Set-ItemProperty -Path "IIS:AppPoolsMyApp_Pool" `
    -Name "failure.rapidFailProtectionMaxCrashes" -Value 5

# Set action on first failure (Restart worker process)
Set-ItemProperty -Path "IIS:AppPoolsMyApp_Pool" `
    -Name "failure.loadBalancerCapabilities" -Value "HttpLevel"

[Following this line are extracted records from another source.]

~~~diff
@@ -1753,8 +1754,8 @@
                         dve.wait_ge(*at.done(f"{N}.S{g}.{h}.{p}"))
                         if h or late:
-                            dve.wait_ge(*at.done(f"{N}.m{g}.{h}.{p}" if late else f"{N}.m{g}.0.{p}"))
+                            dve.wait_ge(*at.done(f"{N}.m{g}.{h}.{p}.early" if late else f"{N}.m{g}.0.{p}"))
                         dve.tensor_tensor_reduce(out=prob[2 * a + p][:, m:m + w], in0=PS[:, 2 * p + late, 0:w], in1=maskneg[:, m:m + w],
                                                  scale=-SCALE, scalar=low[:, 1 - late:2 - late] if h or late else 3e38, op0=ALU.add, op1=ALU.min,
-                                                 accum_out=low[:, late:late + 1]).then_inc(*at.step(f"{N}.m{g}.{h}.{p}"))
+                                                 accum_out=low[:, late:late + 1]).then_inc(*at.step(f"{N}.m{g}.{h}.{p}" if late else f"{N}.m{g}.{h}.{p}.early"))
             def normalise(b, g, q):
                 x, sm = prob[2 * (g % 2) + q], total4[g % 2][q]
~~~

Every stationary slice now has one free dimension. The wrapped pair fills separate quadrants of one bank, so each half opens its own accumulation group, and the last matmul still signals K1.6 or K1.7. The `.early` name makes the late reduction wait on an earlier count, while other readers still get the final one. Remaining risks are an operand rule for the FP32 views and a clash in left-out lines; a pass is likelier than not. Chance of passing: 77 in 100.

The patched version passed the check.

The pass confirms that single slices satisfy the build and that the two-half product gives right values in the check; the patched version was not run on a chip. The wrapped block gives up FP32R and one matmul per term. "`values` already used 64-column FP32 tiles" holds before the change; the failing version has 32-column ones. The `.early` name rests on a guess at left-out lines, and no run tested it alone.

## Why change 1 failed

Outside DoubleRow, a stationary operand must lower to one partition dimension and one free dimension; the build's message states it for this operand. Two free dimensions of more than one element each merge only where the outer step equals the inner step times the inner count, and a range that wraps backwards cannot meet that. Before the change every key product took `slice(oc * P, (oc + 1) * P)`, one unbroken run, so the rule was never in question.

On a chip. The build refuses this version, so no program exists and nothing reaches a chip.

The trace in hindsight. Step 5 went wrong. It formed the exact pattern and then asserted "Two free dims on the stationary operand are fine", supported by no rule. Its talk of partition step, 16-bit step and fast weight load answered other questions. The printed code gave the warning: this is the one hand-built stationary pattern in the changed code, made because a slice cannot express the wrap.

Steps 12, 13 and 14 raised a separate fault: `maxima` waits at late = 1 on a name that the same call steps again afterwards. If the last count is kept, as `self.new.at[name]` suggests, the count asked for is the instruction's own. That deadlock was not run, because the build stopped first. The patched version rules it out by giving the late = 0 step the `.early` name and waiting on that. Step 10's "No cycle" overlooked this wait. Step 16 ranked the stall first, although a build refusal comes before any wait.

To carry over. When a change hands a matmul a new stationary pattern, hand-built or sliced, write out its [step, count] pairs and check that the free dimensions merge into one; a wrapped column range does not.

# Configure auto-restart on crash
Set-ItemProperty -Path "IIS:AppPoolsMyApp_Pool" `
    -Name "failure.orphanWorkerProcess" -Value $false

Manage Application Pools in Bulk

# List all application pools with their state and identity
Get-WebConfiguration -Filter "system.applicationHost/applicationPools/add" |
    Select-Object name, state, managedRuntimeVersion, 
                  @{n="Identity";e={$_.processModel.identityType}} | Format-Table

# Stop all pools except the DefaultAppPool
Get-WebAppPoolState | Where-Object { $_.Name -ne "DefaultAppPool" -and $_.Value -eq "Started" } |
    ForEach-Object { Stop-WebAppPool -Name $_.Name }

# Restart all running pools
Get-WebAppPoolState | Where-Object Value -eq "Started" |
    ForEach-Object { Restart-WebAppPool -Name $_.Name }

Summary

Application Pool configuration on IIS Windows Server 2019 is a balance between security isolation, performance, and availability. Use ApplicationPoolIdentity for least-privilege operation, configure scheduled recycling to control maintenance windows, set appropriate memory limits to catch leaky applications before they degrade the server, disable idle timeout for latency-sensitive applications, and enable rapid fail protection to contain crash loops. Assigning each application to its own dedicated pool provides the strongest isolation boundary between hosted applications.